PIC SMD Tutorial: Circuit Design
This is part two of a six-part tutorial. The six parts will cover terminology, circuit design, component selection, board layout, board manufacturing, through-hole and surface-mount soldering, and embedded programming. The nature of this project allows a full lesson plan including all of these components, or any subset of lessons. Every lesson component is completely independent of the others, with the exception that soldering requires boards and components to be purchased, and programming requires at least the microcontrollers (and programmers) to be purchased. This tutorial is designed to teach surface-mount soldering using relatively simple components with large leads.
We will be using a PIC12F615 as the microcontroller. The circuit design and board layout is done using KiCAD. The microcontrollers are programmed with a Pickit (2 or 3), and the code is written in the MPLab X integrated development environment.

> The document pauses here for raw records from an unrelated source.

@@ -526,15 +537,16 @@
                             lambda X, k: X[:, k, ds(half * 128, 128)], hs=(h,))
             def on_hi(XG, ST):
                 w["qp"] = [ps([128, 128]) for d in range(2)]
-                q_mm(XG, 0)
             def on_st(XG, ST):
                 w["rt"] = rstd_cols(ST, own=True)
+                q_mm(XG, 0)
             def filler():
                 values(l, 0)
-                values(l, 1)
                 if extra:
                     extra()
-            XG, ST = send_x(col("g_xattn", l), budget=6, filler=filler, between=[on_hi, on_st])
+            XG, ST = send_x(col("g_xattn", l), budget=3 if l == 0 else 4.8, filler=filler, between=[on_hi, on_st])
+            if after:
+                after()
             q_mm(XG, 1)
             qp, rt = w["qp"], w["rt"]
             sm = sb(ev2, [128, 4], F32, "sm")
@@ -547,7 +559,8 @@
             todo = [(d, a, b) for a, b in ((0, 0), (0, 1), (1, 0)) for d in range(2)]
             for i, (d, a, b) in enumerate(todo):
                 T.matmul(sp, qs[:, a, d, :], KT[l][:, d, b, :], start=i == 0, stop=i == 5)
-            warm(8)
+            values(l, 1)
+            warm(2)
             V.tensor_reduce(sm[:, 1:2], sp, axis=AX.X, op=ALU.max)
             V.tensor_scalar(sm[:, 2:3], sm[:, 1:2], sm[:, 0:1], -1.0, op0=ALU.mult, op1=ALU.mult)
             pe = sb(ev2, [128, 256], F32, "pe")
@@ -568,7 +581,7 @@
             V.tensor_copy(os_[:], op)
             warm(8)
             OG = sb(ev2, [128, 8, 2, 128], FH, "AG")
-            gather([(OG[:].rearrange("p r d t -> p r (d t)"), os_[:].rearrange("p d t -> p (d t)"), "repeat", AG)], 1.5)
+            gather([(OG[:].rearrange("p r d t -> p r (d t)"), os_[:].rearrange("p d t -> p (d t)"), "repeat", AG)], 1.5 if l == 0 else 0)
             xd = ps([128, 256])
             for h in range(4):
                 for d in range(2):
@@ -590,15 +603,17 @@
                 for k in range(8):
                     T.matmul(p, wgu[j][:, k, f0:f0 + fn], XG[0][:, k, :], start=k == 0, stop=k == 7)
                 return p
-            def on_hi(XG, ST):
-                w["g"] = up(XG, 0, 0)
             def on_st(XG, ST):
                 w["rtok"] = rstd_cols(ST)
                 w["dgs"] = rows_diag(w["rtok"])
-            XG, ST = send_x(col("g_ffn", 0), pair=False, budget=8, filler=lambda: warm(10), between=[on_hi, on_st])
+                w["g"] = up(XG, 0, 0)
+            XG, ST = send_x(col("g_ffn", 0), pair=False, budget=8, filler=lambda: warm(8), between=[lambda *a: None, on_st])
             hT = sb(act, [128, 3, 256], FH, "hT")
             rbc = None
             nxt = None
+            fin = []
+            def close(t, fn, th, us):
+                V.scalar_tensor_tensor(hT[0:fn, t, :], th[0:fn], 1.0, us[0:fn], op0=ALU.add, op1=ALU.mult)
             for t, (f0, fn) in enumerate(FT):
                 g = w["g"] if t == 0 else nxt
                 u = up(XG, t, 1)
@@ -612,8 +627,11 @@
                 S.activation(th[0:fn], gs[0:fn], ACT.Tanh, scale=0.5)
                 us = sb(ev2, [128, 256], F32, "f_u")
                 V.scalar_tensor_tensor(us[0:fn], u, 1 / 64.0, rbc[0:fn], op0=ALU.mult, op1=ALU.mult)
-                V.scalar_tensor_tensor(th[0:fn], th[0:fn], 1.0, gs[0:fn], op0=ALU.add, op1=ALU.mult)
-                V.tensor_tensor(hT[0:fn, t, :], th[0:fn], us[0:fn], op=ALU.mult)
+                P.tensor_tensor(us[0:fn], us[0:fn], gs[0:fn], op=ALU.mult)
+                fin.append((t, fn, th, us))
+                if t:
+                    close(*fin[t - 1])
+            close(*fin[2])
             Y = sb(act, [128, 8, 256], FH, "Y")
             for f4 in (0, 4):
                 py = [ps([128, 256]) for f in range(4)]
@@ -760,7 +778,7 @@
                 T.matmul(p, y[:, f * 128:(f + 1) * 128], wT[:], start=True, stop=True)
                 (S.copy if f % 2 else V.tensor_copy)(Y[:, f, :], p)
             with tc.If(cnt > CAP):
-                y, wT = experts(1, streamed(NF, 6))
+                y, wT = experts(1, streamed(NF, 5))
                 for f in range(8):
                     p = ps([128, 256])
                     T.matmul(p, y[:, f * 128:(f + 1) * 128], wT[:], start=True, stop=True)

After the jump, we will discuss the requirements and the circuit designed to implement these requirements. Please open the
definitions / terminology page in a new tab.
Requirements:
- Through-hole components to refresh soldering skills
- Surface mount components, hand-solderable with normal soldering iron tips
- Several package sizes, with slight decrease in size, to improve ability
- Programmable microcontroller
That leads us to some functional requirements, starting from the last point:
- Programmable microcontroller
- Programming interface accessible (broken out)
- All microcontroller pins accessible (broken out)

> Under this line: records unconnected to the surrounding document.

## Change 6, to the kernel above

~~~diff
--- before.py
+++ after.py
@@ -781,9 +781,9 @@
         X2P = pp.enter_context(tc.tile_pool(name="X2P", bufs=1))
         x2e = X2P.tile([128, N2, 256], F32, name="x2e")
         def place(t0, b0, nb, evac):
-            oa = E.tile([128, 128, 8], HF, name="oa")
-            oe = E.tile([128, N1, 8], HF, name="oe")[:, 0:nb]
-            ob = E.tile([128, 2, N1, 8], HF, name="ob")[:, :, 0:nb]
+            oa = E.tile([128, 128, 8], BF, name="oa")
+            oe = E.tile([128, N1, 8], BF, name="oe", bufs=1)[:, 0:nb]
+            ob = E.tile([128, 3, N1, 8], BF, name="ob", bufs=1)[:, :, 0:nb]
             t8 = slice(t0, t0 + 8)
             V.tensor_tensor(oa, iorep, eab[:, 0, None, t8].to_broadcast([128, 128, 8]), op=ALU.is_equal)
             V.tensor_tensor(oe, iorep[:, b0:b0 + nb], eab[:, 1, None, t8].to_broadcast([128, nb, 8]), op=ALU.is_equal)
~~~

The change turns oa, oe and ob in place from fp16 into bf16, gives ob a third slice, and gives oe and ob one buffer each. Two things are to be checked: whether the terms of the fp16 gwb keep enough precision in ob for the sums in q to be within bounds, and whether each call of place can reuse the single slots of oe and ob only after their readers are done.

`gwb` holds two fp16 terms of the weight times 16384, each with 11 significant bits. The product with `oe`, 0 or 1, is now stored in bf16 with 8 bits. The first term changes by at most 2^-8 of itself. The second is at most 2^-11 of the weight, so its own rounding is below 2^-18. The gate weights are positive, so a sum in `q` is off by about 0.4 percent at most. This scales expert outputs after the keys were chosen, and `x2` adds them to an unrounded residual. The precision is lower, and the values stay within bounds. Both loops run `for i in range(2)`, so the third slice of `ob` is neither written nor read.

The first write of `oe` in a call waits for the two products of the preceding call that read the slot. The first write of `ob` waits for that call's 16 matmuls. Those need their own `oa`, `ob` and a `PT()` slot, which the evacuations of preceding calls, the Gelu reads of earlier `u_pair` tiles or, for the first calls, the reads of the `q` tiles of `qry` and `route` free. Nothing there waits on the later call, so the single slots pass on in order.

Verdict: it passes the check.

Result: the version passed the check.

- Several I/O devices on-board; simplest: LEDs for output, pushbutton for input
The complexity of the requirements depends on the chip used. So I picked a chip I am comfortable using, with low complexity, excellent documentation, and a relatively cheap programmer: PIC12F615. It's 8-bit, has five I/O and one output, and eight pins. It comes in SOIC-150mil, which is easily hand-solderable. Perfect. Please open the
PIC12F615 Datasheet.
Package (MCU)
Let's get into the design. Fire up KiCAD, create a new project (from blank).

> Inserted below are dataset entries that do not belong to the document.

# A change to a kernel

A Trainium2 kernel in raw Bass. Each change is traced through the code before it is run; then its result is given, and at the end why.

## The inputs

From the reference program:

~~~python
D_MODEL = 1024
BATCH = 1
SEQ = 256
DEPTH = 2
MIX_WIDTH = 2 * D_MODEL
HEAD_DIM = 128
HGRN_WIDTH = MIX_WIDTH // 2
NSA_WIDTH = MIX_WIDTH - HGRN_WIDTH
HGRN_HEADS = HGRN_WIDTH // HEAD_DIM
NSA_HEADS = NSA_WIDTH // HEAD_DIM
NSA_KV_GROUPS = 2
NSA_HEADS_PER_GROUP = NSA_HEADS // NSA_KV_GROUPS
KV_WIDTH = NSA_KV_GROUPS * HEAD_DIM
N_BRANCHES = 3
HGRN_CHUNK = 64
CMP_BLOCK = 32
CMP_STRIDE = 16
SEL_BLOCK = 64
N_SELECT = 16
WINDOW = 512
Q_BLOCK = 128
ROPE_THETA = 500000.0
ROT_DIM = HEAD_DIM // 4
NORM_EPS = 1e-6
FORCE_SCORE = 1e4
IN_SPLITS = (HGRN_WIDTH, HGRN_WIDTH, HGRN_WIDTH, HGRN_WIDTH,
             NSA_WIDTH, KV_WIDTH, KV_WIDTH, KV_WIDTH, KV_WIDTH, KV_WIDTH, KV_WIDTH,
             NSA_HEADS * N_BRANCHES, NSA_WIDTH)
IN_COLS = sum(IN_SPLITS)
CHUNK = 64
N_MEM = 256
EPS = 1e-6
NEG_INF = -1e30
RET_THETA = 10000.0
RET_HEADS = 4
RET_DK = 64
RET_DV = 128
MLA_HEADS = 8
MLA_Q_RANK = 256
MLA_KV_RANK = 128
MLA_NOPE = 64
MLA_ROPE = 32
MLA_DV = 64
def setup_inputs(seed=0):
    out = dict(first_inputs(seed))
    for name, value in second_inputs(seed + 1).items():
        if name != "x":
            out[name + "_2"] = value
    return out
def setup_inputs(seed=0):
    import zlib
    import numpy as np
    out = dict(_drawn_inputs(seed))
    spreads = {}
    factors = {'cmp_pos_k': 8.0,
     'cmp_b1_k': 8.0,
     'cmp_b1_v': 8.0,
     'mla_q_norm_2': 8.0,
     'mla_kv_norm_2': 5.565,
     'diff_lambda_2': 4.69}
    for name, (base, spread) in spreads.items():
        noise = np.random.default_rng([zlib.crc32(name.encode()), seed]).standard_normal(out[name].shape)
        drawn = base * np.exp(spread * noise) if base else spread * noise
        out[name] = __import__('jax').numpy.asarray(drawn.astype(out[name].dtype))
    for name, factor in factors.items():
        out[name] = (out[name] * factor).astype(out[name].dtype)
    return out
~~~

Open the schematic editor, then create a new custom library (or open one if you have one.)
If you hover over an element, you can press a letter for an action. For example, mouseover the smushed text in the middle, and
m will move it. You can also select the tools from the menus at the sides. With that, move the text away from the middle.
And add an outline. You should have a marking for either the first pin, or the top of the IC. I like to use a semi-circle. You can find the outline tools right below the pin button. After the outline, I like to reposition my reference to align with the left side of the outline.
Finally, save the component into a new library. I named mine
PIC12F615 (and you may download it if you're stuck or don't want to make your own component.)
Circuit
First, we need to add the new library to the list of used libraries.
Then add our device.
Once you have selected this tool, you should see your mouse become a pencil with crosshairs. Click somewhere in the middle of your page. Now you will see a dialog to add a component:
Now you can choose
Select By Browser, browse to the library you added, and add the PIC12F615 part.
Next, add the power devices (+5V, GND).
And hook them up!
Now let's connect the rest of the I/O, and label everything. In KiCAD, as with most other tools, labeling a pin means assigning it to a net (a signal) - without necessarily using the wire tool. We will use the label button to name each connection.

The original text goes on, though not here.